The system offers two teleoperation options: one using VR controllers and the other utilizing the original ALOHA leader arms. Both options leverage a Unity application that interfaces with the robot system via WebRTC, streaming stereo video from the AV arm to the VR headset. Differential Inverse Kinematics (IK) with Damped Least Squares is employed to map the operator's head and hand movements to the robot's joint angles. A simulation environment, mirroring the real robot system, is also developed using MuJoCo, enabling data collection and policy evaluation in a controlled setting. The data collection and imitation learning pipeline is shown in (Figure 2).

Figure 2: The AV-ALOHA system enables intuitive data collection using a VR headset for AV and either VR controllers or leader arms for manipulation.

Experimental Evaluation

The authors evaluate the effectiveness of AV-ALOHA using the Action Chunking with Transformers (ACT) imitation learning framework. They conduct experiments on five simulation tasks and one real-world task, each designed to assess the impact of AV on bimanual manipulation. The tasks are divided into two groups: those that can be completed without AV and those that potentially benefit from improved camera perspectives. The six tasks are depicted in (Figure 3).

Figure 3: The simulation and real-world tasks vary in their complexity, with some explicitly designed to encourage the robot to seek optimal perspectives for execution.

The results, summarized in Table 1 of the paper, demonstrate that AV can significantly improve performance in tasks with limited visibility or when precise camera perspective is crucial.

Results and Discussion

The experiments reveal several key findings. For tasks where AV is not essential, non-AV setups can achieve comparable or even better performance. This suggests that the inclusion of additional camera feeds and the increased complexity of the action space can sometimes hinder learning. However, for tasks that benefit from improved camera perspectives, AV-enhanced setups consistently outperform non-AV configurations. In the real-world occluded insertion task, the AV + wrist camera combination achieves the highest success rate, indicating that AV enhances precision in tasks requiring visual feedback of small and intricate details.
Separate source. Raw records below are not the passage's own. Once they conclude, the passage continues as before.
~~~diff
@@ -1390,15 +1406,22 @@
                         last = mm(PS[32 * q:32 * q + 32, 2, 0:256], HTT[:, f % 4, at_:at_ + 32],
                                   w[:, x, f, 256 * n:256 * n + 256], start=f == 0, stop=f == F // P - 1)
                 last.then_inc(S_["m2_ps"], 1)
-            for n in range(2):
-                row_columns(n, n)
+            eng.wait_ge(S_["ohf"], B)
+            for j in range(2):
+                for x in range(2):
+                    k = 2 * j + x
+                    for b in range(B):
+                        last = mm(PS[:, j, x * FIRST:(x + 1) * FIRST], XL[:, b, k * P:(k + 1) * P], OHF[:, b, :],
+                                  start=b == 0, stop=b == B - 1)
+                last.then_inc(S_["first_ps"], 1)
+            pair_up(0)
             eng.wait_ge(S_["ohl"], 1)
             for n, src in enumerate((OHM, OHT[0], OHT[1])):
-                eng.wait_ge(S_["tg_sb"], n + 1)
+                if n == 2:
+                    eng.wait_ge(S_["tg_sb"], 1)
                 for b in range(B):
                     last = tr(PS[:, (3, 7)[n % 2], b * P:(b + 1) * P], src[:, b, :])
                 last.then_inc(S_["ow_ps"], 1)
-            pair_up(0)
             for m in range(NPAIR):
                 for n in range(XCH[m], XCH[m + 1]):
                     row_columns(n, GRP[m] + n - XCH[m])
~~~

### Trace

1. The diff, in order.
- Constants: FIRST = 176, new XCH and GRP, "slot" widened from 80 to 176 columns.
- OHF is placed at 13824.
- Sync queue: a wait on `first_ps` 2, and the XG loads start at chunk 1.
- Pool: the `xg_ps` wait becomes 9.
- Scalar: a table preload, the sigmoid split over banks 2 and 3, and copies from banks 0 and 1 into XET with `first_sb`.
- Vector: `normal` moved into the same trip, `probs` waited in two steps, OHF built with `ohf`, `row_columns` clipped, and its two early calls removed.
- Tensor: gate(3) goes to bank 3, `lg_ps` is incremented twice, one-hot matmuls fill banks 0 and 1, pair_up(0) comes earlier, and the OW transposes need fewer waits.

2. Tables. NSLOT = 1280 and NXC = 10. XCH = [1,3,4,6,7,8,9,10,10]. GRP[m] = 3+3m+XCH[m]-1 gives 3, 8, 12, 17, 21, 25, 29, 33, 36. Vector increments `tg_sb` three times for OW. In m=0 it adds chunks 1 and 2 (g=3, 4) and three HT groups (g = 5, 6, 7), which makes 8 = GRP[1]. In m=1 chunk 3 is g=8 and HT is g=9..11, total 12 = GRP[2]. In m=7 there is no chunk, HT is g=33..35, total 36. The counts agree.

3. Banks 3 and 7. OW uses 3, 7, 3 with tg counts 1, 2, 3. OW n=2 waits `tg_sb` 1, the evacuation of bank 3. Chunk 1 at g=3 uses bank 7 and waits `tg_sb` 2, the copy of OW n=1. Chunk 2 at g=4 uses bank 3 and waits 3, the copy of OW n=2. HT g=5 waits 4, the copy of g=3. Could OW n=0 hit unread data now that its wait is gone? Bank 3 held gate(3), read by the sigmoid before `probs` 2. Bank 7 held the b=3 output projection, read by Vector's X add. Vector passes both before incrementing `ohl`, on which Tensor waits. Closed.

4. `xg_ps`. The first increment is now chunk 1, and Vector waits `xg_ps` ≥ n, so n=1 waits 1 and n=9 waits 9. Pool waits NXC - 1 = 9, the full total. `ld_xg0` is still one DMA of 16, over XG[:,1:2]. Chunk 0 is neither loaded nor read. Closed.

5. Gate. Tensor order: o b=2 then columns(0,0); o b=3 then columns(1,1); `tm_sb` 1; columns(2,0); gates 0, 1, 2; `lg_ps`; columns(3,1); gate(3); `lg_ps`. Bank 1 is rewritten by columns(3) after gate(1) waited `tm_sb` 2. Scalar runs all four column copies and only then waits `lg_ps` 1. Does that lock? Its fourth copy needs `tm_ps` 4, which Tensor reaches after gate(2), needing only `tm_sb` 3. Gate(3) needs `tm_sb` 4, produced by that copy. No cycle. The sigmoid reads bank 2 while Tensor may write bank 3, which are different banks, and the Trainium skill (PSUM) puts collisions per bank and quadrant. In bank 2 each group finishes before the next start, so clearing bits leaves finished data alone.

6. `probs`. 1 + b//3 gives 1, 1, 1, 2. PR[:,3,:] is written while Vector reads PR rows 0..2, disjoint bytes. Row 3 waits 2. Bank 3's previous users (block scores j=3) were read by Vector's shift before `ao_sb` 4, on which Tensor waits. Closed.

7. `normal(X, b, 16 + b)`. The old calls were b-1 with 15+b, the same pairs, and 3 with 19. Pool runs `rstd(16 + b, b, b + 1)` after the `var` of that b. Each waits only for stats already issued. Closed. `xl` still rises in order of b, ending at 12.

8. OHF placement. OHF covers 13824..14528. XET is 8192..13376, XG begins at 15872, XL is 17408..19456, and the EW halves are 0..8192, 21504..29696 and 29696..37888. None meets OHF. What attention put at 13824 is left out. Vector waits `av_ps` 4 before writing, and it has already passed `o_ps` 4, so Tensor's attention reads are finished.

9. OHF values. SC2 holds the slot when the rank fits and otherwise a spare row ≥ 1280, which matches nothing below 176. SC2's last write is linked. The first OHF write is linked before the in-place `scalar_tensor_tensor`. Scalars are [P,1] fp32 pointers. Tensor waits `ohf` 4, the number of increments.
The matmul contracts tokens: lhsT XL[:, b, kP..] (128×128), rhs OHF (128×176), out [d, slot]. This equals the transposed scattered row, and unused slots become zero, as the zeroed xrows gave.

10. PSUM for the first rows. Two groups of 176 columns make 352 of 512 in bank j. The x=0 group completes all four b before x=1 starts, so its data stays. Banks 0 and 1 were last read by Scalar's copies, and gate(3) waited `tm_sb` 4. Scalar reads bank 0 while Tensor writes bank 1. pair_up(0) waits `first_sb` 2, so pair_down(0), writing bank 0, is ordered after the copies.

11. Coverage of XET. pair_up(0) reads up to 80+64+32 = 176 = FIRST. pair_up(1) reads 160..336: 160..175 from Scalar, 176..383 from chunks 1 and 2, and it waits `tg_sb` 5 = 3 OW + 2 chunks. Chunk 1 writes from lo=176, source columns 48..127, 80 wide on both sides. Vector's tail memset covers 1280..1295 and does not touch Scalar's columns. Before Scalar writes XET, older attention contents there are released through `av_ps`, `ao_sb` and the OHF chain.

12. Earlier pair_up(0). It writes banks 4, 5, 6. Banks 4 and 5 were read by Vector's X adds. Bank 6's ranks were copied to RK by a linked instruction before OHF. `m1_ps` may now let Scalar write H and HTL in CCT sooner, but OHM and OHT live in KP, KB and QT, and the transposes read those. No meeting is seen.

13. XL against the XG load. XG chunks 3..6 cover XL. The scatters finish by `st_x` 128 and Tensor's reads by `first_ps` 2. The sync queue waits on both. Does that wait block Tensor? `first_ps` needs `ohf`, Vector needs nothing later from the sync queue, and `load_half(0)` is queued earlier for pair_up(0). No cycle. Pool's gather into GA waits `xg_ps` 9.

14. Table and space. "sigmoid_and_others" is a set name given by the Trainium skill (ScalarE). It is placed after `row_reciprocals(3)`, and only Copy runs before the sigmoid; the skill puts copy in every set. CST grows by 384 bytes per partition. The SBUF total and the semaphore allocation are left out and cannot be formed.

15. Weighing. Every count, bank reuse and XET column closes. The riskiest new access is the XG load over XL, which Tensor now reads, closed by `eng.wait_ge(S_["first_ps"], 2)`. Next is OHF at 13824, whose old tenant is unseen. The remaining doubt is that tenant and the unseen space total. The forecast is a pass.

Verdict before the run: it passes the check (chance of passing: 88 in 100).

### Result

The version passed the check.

Interestingly, the authors find that using all available cameras simultaneously does not lead to optimal performance. They hypothesize that adding more cameras can be detrimental if the additional views do not provide significant new information or if the control architecture is not capable of effectively managing the increased complexity. The results also indicate that a single, consistent optimal camera perspective during training data generation can improve learning by shrinking the solution space.

Conclusion

This paper presents a compelling case for the integration of AV into bimanual robotic manipulation systems. The AV-ALOHA system offers an intuitive and effective platform for collecting human demonstrations and training imitation learning policies. The experimental results demonstrate that AV can significantly improve performance in tasks where camera perspective is critical. However, the authors also acknowledge the challenges associated with AV, including the need for more sophisticated control architectures and the potential for increased data and training requirements. The open-source nature of the AV-ALOHA hardware and software is poised to spur further research and development in this area.